= Total permanent disability insurance =

Law and insurance industry phrase

Total Permanent Disability (TPD) is a phrase used in the insurance industry and in law. Generally speaking, it means that because of a sickness or injury, a person is unable to work in their own or any occupation for which they are suited by training, education, or experience. An individual or group of individuals can insure themselves against it through a disability insurance policy, as part of a life insurance package or through worker's compensation insurance.

==Definitions of permanent disability==
Ballentine's Law Dictionary defines a permanent disability is one that "will remain with a person throughout" their lifetime, or he or she will not recover, or "that in all possibility, will continue indefinitely."

Insurance companies often have slightly different definitions of what determines permanent disability. However typical definitions would include:
- Loss of two of: Eyes, Arms, or Legs.
- Absence from work for six months due to an accident or illness, without expectation of returning to work.

===United States===

Under no-fault insurance law, New York defines significant injury as including a permanent loss of use.

===Australia===
Total and Permanent Disablement Insurance is designed to provide a lump sum benefit to the life insured in the event of a medically diagnosed event that renders the claimant unable to work again. TPD Insurance is generally used to cover debts and the ongoing living expenses of an individual to reduce the ongoing financial burden of loss of income.

There are three main types and definitions of TPD Insurance:
- Own Occupation TPD - the claimant must be unable to work in their own occupation ever again.
- Any Occupation TPD - the claimant must be unable to work in their occupation and also any occupation that they are suited to via education, training or experience ever again.
- Non-Occupational TPD - the claimant must be unable to conduct 2 of 5 activities of daily living.

The Own Occupation definition is generally considered to provide the greatest level of protection, with the Non-Occupational TPD requiring the greatest level of disablement before a claim will be considered.

TPD Insurance in Australia can be owned and paid for from superannuation accounts. When TPD Insurance is held in Superannuation, the 'Any Occupation' definition is normally offered as the level of disablement required by Superannuation Law is based on 'Any Occupation.'

TPD Insurance when taken for personal protection is generally not tax deductible and claim payments are not taxable. When TPD Insurance is held in superannuation however a claimant who withdraws the proceeds of their account superannuation account balance, to which a TPD benefit is usually credited to, is taxed.

The maximum level of cover normally available with one insurer in Australia is generally $3 – $5 million with the oldest entry ages varying between 55 - 62.

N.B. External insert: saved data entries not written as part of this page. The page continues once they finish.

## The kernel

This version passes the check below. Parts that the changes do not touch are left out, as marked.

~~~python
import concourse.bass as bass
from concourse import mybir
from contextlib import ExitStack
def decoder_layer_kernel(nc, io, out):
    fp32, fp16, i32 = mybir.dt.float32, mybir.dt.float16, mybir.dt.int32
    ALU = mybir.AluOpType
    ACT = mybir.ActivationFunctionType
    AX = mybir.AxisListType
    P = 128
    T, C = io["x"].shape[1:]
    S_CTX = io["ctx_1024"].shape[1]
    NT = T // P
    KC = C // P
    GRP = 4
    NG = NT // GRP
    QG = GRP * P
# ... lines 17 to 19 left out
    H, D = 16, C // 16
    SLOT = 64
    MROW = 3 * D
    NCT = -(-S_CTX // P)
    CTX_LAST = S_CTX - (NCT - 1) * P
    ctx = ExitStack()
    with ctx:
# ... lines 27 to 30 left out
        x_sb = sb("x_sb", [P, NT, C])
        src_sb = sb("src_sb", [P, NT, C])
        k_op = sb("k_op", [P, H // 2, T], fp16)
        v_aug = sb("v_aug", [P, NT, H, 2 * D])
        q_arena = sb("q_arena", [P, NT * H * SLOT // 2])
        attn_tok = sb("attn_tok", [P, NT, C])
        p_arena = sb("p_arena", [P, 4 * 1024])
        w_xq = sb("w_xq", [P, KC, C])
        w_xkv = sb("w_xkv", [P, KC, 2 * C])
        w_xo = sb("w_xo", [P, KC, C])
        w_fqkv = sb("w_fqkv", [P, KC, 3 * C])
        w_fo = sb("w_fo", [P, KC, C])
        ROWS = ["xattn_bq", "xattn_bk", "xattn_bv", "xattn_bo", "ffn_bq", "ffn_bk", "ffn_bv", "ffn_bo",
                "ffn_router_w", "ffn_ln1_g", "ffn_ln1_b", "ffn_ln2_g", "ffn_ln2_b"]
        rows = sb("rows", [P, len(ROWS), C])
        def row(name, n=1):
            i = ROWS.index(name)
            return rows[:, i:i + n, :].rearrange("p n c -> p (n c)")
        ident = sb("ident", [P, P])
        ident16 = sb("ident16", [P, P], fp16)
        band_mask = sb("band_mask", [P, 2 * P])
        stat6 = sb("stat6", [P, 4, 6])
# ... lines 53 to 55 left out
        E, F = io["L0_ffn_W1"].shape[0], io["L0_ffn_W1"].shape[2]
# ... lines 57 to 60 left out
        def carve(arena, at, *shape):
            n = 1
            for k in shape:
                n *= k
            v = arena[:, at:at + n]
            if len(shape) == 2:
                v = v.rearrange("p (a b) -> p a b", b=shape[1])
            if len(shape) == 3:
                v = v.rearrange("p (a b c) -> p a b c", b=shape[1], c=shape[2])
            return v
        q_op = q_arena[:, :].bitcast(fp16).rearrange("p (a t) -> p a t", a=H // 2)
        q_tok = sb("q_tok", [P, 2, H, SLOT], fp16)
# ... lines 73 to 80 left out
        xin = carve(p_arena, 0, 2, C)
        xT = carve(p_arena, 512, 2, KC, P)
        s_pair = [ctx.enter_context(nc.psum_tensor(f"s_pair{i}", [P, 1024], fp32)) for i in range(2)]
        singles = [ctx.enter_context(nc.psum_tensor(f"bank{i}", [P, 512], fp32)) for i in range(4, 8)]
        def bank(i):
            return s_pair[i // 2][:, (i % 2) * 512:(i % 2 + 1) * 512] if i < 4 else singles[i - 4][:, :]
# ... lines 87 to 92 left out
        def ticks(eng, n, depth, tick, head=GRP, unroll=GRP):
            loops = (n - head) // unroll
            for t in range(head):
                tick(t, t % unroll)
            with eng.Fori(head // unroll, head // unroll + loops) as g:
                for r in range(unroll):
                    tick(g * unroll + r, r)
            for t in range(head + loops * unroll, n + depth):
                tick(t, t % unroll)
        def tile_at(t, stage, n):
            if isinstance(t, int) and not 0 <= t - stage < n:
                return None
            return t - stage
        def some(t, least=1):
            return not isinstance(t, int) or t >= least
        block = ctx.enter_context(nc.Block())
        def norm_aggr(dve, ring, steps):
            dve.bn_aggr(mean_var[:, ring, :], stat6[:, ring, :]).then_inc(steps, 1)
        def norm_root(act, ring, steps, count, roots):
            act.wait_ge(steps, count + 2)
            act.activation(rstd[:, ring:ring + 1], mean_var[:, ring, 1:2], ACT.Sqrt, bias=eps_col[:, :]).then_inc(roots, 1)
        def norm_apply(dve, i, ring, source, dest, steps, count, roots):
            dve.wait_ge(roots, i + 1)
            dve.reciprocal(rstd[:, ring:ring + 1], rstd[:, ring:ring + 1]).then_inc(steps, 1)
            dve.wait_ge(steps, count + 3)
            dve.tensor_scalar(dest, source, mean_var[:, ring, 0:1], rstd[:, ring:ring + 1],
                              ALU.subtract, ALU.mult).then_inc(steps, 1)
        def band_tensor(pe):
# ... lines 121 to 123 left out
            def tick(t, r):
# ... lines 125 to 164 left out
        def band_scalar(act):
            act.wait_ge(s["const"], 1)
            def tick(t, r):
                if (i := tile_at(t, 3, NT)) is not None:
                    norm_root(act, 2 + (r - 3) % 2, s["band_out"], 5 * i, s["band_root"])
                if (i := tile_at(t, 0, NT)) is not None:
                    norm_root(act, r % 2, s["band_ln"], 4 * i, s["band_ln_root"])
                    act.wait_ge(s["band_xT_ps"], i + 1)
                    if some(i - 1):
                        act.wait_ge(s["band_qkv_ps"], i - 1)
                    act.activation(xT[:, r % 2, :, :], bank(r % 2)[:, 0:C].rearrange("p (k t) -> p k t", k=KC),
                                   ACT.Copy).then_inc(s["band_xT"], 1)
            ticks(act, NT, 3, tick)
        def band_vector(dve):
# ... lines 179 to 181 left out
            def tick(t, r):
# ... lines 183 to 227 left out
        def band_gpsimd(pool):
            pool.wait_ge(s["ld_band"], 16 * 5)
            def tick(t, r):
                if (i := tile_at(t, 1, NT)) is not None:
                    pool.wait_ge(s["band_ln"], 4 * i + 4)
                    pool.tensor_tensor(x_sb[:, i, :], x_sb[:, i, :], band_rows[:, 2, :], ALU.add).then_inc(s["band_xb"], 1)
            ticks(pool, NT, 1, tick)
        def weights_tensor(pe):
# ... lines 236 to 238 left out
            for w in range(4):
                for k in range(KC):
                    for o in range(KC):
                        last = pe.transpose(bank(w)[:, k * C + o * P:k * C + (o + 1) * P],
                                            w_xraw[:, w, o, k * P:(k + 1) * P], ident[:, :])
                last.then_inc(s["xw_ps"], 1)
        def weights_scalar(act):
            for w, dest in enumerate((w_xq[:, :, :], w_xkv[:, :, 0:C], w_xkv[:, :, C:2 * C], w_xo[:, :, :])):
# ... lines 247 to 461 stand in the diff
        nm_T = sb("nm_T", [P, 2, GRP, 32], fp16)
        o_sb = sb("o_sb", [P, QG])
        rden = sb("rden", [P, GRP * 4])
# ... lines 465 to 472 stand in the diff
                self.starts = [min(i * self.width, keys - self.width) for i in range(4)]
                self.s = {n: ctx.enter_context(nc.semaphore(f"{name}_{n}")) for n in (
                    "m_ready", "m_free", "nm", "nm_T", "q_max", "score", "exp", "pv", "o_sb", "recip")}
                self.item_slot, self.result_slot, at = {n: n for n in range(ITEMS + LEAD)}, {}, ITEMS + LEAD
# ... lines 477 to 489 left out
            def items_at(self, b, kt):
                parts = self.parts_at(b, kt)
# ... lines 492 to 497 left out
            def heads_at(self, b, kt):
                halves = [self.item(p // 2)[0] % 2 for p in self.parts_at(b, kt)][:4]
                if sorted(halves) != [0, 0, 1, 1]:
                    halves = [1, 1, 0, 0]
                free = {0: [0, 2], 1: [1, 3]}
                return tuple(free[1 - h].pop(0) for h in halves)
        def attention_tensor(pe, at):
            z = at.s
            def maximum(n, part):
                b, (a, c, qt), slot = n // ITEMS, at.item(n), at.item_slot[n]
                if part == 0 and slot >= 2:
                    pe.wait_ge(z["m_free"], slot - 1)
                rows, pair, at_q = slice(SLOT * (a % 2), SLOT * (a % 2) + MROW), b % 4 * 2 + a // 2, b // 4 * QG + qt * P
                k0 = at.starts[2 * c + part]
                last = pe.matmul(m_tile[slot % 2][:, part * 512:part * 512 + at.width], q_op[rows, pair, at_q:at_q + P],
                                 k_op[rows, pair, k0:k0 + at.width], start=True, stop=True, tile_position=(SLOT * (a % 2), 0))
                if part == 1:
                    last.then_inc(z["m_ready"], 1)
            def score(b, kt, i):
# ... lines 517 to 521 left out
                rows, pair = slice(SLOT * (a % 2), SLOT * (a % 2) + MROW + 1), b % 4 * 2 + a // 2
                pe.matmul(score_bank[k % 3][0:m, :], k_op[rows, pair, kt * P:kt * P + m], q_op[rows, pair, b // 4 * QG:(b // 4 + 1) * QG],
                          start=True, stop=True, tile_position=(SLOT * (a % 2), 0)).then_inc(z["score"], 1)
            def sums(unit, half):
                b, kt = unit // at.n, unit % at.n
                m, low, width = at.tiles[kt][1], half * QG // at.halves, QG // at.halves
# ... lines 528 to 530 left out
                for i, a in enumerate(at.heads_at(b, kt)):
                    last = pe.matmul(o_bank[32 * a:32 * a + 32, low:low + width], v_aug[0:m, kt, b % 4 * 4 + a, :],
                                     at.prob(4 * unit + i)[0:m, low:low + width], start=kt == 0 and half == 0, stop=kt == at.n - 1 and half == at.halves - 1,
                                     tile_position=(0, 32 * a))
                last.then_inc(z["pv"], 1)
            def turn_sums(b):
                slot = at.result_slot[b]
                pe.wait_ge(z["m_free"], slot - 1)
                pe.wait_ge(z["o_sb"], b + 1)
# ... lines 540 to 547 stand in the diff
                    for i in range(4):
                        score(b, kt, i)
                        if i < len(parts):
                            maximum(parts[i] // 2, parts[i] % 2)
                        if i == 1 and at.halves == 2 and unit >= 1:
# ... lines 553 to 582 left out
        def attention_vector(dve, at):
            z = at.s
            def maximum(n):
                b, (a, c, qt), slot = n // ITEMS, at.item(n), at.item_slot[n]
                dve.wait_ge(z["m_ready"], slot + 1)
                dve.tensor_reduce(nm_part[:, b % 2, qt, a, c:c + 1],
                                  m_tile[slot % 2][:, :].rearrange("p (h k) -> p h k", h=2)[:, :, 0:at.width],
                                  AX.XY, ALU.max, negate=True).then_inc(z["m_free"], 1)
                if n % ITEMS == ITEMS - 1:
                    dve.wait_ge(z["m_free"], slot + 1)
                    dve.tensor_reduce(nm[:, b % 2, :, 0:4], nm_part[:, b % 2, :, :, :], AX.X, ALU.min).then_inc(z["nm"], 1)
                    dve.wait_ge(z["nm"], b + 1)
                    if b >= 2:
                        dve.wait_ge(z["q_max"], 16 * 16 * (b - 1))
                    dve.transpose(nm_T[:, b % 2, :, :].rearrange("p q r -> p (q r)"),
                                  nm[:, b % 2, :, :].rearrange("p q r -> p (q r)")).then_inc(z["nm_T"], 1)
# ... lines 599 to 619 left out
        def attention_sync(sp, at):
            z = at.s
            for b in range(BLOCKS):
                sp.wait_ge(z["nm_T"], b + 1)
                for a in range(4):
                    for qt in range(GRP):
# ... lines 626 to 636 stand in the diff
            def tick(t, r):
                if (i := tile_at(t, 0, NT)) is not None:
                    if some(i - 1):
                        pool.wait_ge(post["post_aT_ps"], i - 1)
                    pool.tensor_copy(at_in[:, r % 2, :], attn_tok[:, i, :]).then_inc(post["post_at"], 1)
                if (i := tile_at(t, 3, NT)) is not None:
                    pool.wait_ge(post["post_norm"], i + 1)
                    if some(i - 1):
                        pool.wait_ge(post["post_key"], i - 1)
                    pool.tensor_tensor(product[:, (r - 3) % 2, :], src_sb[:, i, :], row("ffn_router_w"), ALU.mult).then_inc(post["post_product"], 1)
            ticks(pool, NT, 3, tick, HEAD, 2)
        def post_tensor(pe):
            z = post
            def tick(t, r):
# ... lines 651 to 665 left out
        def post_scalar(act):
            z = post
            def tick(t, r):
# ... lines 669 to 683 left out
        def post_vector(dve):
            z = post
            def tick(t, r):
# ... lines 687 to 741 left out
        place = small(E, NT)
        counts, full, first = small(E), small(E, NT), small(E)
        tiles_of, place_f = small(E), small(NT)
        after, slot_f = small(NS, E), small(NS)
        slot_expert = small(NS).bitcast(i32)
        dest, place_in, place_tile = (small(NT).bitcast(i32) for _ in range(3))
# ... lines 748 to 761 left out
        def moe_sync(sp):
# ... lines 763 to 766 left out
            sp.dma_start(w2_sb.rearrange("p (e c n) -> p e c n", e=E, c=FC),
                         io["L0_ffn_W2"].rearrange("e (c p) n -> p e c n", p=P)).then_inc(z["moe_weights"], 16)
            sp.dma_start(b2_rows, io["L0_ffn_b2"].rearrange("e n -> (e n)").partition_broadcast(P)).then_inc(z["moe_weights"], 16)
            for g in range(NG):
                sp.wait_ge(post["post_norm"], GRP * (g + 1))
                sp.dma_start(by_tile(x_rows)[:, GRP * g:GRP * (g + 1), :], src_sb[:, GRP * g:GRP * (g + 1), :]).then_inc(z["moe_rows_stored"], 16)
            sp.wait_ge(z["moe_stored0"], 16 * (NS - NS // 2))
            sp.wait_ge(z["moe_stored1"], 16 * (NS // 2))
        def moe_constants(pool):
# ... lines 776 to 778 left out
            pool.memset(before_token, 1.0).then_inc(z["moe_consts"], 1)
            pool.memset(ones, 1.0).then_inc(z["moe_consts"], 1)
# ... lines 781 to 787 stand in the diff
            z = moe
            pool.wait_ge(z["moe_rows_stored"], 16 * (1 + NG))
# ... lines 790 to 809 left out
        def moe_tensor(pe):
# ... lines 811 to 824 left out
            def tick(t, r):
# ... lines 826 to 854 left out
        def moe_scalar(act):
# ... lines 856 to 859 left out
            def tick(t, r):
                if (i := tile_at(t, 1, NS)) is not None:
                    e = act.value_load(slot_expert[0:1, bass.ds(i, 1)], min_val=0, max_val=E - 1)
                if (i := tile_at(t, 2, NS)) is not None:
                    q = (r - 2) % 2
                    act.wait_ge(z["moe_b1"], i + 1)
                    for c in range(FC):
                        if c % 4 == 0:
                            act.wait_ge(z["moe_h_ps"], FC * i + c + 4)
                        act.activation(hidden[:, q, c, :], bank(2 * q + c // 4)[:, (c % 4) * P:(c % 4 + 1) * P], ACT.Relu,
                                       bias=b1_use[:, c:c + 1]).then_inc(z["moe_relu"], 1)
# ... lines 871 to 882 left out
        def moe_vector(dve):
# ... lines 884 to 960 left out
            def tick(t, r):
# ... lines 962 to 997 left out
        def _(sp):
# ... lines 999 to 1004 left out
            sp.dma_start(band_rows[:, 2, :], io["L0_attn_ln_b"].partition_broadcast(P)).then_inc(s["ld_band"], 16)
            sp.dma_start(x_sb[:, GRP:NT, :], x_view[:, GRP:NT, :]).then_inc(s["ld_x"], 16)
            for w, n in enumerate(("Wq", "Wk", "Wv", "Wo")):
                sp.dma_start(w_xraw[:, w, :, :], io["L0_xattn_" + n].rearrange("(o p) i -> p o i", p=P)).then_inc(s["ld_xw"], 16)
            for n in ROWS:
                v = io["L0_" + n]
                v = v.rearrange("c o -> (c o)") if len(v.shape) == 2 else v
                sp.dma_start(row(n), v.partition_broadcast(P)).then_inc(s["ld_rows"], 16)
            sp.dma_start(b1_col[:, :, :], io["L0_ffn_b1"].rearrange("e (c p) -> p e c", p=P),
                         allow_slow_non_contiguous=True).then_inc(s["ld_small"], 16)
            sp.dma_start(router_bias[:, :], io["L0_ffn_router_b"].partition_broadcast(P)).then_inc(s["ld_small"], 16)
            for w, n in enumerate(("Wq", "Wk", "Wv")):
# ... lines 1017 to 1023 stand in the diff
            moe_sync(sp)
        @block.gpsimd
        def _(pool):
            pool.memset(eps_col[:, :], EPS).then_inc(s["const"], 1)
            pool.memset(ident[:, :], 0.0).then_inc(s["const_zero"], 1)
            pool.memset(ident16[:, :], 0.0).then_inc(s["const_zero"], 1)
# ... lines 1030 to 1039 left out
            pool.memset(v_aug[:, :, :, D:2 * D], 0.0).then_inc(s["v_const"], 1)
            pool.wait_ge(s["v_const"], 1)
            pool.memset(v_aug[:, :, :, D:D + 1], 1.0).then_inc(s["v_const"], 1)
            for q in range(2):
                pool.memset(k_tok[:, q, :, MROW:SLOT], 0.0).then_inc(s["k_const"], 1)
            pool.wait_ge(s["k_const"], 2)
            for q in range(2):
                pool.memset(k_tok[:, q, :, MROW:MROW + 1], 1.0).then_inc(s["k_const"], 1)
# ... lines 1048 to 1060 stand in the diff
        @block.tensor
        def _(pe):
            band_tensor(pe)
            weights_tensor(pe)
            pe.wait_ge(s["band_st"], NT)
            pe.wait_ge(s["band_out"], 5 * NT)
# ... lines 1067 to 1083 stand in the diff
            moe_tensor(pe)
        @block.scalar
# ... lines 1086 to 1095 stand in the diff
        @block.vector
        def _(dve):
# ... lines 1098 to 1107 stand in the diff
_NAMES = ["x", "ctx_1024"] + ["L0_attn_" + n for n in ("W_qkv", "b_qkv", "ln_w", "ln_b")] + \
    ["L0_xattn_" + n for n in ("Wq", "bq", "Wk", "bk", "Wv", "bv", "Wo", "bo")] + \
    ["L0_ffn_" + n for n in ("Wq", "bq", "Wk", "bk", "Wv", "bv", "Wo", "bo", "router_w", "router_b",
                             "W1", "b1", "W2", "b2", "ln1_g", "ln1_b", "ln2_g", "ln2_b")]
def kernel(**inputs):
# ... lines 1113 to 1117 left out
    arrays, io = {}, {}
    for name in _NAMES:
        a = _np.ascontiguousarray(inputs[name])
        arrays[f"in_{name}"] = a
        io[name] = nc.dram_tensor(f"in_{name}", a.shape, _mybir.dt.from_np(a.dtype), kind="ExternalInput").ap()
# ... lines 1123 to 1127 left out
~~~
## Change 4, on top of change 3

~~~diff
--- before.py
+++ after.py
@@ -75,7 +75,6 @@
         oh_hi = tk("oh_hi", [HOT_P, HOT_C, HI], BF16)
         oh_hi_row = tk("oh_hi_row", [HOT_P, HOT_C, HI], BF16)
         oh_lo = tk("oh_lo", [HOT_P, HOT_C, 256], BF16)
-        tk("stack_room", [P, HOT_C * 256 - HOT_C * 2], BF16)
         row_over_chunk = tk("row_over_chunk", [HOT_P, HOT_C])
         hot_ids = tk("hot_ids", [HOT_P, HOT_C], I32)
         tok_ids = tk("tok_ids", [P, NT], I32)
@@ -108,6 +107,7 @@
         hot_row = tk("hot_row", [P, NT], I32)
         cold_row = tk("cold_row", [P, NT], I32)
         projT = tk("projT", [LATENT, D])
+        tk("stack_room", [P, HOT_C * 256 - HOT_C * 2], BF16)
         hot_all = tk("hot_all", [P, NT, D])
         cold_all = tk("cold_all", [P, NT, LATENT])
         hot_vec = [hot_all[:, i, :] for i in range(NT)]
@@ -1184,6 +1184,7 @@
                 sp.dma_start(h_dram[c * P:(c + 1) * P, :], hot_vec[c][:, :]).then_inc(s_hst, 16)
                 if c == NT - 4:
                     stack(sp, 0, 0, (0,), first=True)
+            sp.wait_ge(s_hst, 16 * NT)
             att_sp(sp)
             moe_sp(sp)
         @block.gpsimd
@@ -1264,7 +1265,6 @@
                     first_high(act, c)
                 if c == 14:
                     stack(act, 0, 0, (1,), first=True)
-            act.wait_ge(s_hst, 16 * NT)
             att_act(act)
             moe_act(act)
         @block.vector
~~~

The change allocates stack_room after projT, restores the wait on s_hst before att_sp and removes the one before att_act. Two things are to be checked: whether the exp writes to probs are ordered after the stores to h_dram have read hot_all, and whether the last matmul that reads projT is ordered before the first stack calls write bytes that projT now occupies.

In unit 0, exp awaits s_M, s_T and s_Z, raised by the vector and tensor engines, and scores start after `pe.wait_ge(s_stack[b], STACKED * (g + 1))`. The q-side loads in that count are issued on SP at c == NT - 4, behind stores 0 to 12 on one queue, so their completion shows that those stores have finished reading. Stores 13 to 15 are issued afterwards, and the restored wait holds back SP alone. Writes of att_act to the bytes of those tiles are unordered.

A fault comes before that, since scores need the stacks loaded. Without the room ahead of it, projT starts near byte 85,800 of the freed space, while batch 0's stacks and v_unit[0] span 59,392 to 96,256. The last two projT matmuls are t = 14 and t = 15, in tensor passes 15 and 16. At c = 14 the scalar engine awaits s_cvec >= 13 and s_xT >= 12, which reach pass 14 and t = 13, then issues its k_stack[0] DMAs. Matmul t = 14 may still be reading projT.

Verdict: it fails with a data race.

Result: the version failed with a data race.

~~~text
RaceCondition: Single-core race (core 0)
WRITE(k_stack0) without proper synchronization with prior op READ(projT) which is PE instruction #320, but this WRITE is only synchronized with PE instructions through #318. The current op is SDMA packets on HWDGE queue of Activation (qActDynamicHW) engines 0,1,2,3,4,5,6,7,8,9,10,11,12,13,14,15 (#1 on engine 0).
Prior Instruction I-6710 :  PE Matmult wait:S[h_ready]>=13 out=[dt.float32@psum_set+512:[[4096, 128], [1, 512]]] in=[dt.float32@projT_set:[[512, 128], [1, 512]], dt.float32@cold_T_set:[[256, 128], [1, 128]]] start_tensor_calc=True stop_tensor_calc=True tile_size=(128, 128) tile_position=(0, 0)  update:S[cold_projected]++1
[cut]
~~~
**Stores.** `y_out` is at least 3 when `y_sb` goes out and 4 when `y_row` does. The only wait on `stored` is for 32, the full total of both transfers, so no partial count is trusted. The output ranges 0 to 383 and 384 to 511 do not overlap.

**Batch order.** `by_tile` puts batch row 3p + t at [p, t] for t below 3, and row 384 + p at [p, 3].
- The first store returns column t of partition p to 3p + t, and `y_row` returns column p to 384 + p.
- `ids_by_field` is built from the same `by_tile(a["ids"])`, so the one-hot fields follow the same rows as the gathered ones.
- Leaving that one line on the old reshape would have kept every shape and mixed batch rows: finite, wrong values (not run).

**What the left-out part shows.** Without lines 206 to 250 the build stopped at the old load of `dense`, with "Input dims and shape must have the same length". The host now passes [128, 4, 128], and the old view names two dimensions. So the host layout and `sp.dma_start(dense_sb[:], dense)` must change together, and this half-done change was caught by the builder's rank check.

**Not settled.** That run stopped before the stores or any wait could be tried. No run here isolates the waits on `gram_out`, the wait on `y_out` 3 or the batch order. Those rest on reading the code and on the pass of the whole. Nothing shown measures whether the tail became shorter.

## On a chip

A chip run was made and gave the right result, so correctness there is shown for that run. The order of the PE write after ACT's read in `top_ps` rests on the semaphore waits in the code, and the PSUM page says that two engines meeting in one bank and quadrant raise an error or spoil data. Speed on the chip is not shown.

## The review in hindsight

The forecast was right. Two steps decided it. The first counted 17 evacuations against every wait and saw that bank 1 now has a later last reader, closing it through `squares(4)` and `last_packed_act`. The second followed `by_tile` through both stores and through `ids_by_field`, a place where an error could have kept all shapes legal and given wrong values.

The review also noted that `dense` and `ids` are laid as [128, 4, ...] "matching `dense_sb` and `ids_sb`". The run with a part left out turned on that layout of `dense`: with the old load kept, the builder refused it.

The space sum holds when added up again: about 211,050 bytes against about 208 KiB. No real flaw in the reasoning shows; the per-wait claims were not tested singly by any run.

==== Risk Assessment of TPD Insurance in Australia ====
TPD Insurance is normally underwritten on application and factors such as medical history, family history, past times and unusual occupational risk factors can result in a policy being offered on with exclusions or an increased premium. For higher sums insured, additional medical verification including blood tests and reports from doctors is usually required.

==== Claiming Total and Permanent Disability insurance in Australia ====

Having a claim for Total and Permanent Disability insurance approved can be a cumbersome process for the insured. In Australia, the vast majority of TPD insurance policies are provide by superannuation funds. These funds offer products that are typically more basic than what can be found in the Retail Insurance space. Generally, TPD provided by super funds will require that you have been off work for a period of at least 6 months before they will consider a claim. After this period of time has been met, the claimant will need to provide evidence that two of their treating medical practitioners have certified that the claimant will be unable to ever return to work in any occupation for which they are suited by way of education, training and experience. The process of determining this involves a number of aspects with many claimants seeking professional advice by way of Financial Advisors and Lawyers.

===The Netherlands===
This insurance is mainly purchased by self-employed professionals, it is also called 'one person company'. This insurance would cover maximum 80% of the income after the accident. In Dutch, the total permanent disability insurance is called Arbeidsongeschiktheidsverzekering.

==Distinctions==
TPD differs from income protection insurance in that:
- TPD pays out a lump sum of a policy-specified amount, whilst income protection insurance is designed to replace income and pays out a specified percentage of pre-disability income (e.g. 75%) on a regular basis (e.g. monthly)
- the insured person must be totally disabled on a permanent basis for the insurer to pay out, rather than just totally or partially unable to work.